# Material provided:

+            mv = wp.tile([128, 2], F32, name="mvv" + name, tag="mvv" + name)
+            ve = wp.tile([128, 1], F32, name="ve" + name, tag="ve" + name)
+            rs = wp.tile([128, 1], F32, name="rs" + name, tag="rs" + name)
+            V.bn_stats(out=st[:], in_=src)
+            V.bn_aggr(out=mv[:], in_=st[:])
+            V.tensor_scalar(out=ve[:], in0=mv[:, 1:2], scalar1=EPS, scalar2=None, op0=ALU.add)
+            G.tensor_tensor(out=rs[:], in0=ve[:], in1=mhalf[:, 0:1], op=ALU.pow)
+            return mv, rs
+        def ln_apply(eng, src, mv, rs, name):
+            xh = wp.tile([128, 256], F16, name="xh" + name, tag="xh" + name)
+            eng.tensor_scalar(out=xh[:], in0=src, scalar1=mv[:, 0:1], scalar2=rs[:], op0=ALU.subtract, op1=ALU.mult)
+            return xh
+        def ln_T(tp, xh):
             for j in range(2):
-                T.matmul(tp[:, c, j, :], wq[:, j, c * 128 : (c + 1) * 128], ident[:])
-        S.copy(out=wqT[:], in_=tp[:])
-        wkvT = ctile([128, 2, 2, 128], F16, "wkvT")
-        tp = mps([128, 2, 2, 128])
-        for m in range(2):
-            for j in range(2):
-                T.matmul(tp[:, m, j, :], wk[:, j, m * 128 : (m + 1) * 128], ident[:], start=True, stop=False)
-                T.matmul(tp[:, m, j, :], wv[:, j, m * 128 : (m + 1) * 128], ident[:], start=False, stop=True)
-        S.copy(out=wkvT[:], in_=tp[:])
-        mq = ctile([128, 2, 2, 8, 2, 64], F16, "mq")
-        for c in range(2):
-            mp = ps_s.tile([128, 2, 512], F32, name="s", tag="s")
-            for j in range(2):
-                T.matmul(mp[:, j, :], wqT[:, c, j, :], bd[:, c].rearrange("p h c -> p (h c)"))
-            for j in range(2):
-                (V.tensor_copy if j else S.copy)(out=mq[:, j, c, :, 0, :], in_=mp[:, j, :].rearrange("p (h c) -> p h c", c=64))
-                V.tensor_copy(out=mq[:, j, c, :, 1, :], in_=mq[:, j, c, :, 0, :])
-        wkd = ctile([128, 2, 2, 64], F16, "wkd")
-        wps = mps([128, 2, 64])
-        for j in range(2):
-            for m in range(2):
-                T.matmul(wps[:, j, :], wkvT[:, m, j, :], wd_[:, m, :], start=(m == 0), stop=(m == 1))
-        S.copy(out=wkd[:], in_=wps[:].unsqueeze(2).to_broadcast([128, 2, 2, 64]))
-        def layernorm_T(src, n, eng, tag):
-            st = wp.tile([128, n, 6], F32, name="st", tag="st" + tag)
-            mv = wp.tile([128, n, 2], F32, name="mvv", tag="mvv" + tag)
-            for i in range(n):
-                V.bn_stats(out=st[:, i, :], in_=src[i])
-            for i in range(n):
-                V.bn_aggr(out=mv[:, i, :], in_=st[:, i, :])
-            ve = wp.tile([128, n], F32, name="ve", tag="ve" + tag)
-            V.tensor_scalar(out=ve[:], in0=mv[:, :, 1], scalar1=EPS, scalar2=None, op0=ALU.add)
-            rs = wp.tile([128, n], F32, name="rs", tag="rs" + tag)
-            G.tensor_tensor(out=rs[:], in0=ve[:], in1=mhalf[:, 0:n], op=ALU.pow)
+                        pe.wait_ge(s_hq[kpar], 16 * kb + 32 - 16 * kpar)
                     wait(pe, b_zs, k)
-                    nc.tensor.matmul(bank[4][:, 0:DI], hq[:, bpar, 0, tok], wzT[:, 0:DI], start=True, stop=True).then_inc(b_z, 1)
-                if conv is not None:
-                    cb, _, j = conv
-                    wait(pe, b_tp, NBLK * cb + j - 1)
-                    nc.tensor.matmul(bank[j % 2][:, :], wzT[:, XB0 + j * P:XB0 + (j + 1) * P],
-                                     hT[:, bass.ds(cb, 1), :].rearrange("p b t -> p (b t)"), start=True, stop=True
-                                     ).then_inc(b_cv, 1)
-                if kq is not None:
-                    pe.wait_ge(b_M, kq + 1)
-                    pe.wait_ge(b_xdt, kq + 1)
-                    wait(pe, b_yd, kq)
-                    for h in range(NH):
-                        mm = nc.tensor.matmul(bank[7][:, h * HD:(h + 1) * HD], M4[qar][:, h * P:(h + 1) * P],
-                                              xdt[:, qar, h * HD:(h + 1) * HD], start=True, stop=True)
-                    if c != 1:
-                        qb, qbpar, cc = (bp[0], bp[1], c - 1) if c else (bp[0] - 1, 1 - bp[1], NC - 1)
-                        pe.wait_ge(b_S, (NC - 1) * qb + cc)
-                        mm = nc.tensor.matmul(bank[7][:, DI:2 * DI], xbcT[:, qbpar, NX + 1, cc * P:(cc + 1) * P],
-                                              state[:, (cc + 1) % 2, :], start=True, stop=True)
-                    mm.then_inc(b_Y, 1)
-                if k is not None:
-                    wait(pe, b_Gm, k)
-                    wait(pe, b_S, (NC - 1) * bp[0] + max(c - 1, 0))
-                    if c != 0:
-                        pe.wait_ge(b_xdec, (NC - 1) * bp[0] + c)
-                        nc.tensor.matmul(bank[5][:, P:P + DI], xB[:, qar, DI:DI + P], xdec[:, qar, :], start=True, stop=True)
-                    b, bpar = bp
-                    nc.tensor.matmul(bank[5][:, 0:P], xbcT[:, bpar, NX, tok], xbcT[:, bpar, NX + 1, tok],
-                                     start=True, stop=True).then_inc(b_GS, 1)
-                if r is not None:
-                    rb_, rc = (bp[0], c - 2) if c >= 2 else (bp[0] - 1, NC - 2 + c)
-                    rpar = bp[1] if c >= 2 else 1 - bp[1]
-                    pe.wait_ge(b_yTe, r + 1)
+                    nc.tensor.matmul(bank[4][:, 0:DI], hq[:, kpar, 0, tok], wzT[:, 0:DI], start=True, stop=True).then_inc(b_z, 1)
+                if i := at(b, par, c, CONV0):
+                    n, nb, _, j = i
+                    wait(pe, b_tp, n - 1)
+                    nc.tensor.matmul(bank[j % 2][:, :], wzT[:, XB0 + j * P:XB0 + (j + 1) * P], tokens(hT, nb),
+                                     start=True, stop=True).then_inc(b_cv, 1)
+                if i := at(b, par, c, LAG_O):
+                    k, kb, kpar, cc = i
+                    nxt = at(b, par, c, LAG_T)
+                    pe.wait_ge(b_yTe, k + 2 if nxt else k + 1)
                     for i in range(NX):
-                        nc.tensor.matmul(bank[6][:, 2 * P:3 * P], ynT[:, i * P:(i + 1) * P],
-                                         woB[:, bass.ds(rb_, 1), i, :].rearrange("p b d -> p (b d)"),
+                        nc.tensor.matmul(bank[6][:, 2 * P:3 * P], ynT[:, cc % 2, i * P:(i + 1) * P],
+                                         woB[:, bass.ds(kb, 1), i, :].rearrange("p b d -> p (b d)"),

# What you should do:
Each line of the data must be returned exactly.

# Answer to this task:
+            mv = wp.tile([128, 2], F32, name="mvv" + name, tag="mvv" + name)
+            ve = wp.tile([128, 1], F32, name="ve" + name, tag="ve" + name)
+            rs = wp.tile([128, 1], F32, name="rs" + name, tag="rs" + name)
+            V.bn_stats(out=st[:], in_=src)
+            V.bn_aggr(out=mv[:], in_=st[:])
+            V.tensor_scalar(out=ve[:], in0=mv[:, 1:2], scalar1=EPS, scalar2=None, op0=ALU.add)
+            G.tensor_tensor(out=rs[:], in0=ve[:], in1=mhalf[:, 0:1], op=ALU.pow)
+            return mv, rs
+        def ln_apply(eng, src, mv, rs, name):
+            xh = wp.tile([128, 256], F16, name="xh" + name, tag="xh" + name)
+            eng.tensor_scalar(out=xh[:], in0=src, scalar1=mv[:, 0:1], scalar2=rs[:], op0=ALU.subtract, op1=ALU.mult)
+            return xh
+        def ln_T(tp, xh):
             for j in range(2):
-                T.matmul(tp[:, c, j, :], wq[:, j, c * 128 : (c + 1) * 128], ident[:])
-        S.copy(out=wqT[:], in_=tp[:])
-        wkvT = ctile([128, 2, 2, 128], F16, "wkvT")
-        tp = mps([128, 2, 2, 128])
-        for m in range(2):
-            for j in range(2):
-                T.matmul(tp[:, m, j, :], wk[:, j, m * 128 : (m + 1) * 128], ident[:], start=True, stop=False)
-                T.matmul(tp[:, m, j, :], wv[:, j, m * 128 : (m + 1) * 128], ident[:], start=False, stop=True)
-        S.copy(out=wkvT[:], in_=tp[:])
-        mq = ctile([128, 2, 2, 8, 2, 64], F16, "mq")
-        for c in range(2):
-            mp = ps_s.tile([128, 2, 512], F32, name="s", tag="s")
-            for j in range(2):
-                T.matmul(mp[:, j, :], wqT[:, c, j, :], bd[:, c].rearrange("p h c -> p (h c)"))
-            for j in range(2):
-                (V.tensor_copy if j else S.copy)(out=mq[:, j, c, :, 0, :], in_=mp[:, j, :].rearrange("p (h c) -> p h c", c=64))
-                V.tensor_copy(out=mq[:, j, c, :, 1, :], in_=mq[:, j, c, :, 0, :])
-        wkd = ctile([128, 2, 2, 64], F16, "wkd")
-        wps = mps([128, 2, 64])
-        for j in range(2):
-            for m in range(2):
-                T.matmul(wps[:, j, :], wkvT[:, m, j, :], wd_[:, m, :], start=(m == 0), stop=(m == 1))
-        S.copy(out=wkd[:], in_=wps[:].unsqueeze(2).to_broadcast([128, 2, 2, 64]))
-        def layernorm_T(src, n, eng, tag):
-            st = wp.tile([128, n, 6], F32, name="st", tag="st" + tag)
-            mv = wp.tile([128, n, 2], F32, name="mvv", tag="mvv" + tag)
-            for i in range(n):
-                V.bn_stats(out=st[:, i, :], in_=src[i])
-            for i in range(n):
-                V.bn_aggr(out=mv[:, i, :], in_=st[:, i, :])
-            ve = wp.tile([128, n], F32, name="ve", tag="ve" + tag)
-            V.tensor_scalar(out=ve[:], in0=mv[:, :, 1], scalar1=EPS, scalar2=None, op0=ALU.add)
-            rs = wp.tile([128, n], F32, name="rs", tag="rs" + tag)
-            G.tensor_tensor(out=rs[:], in0=ve[:], in1=mhalf[:, 0:n], op=ALU.pow)
+                        pe.wait_ge(s_hq[kpar], 16 * kb + 32 - 16 * kpar)
                     wait(pe, b_zs, k)
-                    nc.tensor.matmul(bank[4][:, 0:DI], hq[:, bpar, 0, tok], wzT[:, 0:DI], start=True, stop=True).then_inc(b_z, 1)
-                if conv is not None:
-                    cb, _, j = conv
-                    wait(pe, b_tp, NBLK * cb + j - 1)
-                    nc.tensor.matmul(bank[j % 2][:, :], wzT[:, XB0 + j * P:XB0 + (j + 1) * P],
-                                     hT[:, bass.ds(cb, 1), :].rearrange("p b t -> p (b t)"), start=True, stop=True
-                                     ).then_inc(b_cv, 1)
-                if kq is not None:
-                    pe.wait_ge(b_M, kq + 1)
-                    pe.wait_ge(b_xdt, kq + 1)
-                    wait(pe, b_yd, kq)
-                    for h in range(NH):
-                        mm = nc.tensor.matmul(bank[7][:, h * HD:(h + 1) * HD], M4[qar][:, h * P:(h + 1) * P],
-                                              xdt[:, qar, h * HD:(h + 1) * HD], start=True, stop=True)
-                    if c != 1:
-                        qb, qbpar, cc = (bp[0], bp[1], c - 1) if c else (bp[0] - 1, 1 - bp[1], NC - 1)
-                        pe.wait_ge(b_S, (NC - 1) * qb + cc)
-                        mm = nc.tensor.matmul(bank[7][:, DI:2 * DI], xbcT[:, qbpar, NX + 1, cc * P:(cc + 1) * P],
-                                              state[:, (cc + 1) % 2, :], start=True, stop=True)
-                    mm.then_inc(b_Y, 1)
-                if k is not None:
-                    wait(pe, b_Gm, k)
-                    wait(pe, b_S, (NC - 1) * bp[0] + max(c - 1, 0))
-                    if c != 0:
-                        pe.wait_ge(b_xdec, (NC - 1) * bp[0] + c)
-                        nc.tensor.matmul(bank[5][:, P:P + DI], xB[:, qar, DI:DI + P], xdec[:, qar, :], start=True, stop=True)
-                    b, bpar = bp
-                    nc.tensor.matmul(bank[5][:, 0:P], xbcT[:, bpar, NX, tok], xbcT[:, bpar, NX + 1, tok],
-                                     start=True, stop=True).then_inc(b_GS, 1)
-                if r is not None:
-                    rb_, rc = (bp[0], c - 2) if c >= 2 else (bp[0] - 1, NC - 2 + c)
-                    rpar = bp[1] if c >= 2 else 1 - bp[1]
-                    pe.wait_ge(b_yTe, r + 1)
+                    nc.tensor.matmul(bank[4][:, 0:DI], hq[:, kpar, 0, tok], wzT[:, 0:DI], start=True, stop=True).then_inc(b_z, 1)
+                if i := at(b, par, c, CONV0):
+                    n, nb, _, j = i
+                    wait(pe, b_tp, n - 1)
+                    nc.tensor.matmul(bank[j % 2][:, :], wzT[:, XB0 + j * P:XB0 + (j + 1) * P], tokens(hT, nb),
+                                     start=True, stop=True).then_inc(b_cv, 1)
+                if i := at(b, par, c, LAG_O):
+                    k, kb, kpar, cc = i
+                    nxt = at(b, par, c, LAG_T)
+                    pe.wait_ge(b_yTe, k + 2 if nxt else k + 1)
                     for i in range(NX):
-                        nc.tensor.matmul(bank[6][:, 2 * P:3 * P], ynT[:, i * P:(i + 1) * P],
-                                         woB[:, bass.ds(rb_, 1), i, :].rearrange("p b d -> p (b d)"),
+                        nc.tensor.matmul(bank[6][:, 2 * P:3 * P], ynT[:, cc % 2, i * P:(i + 1) * P],
+                                         woB[:, bass.ds(kb, 1), i, :].rearrange("p b d -> p (b d)"),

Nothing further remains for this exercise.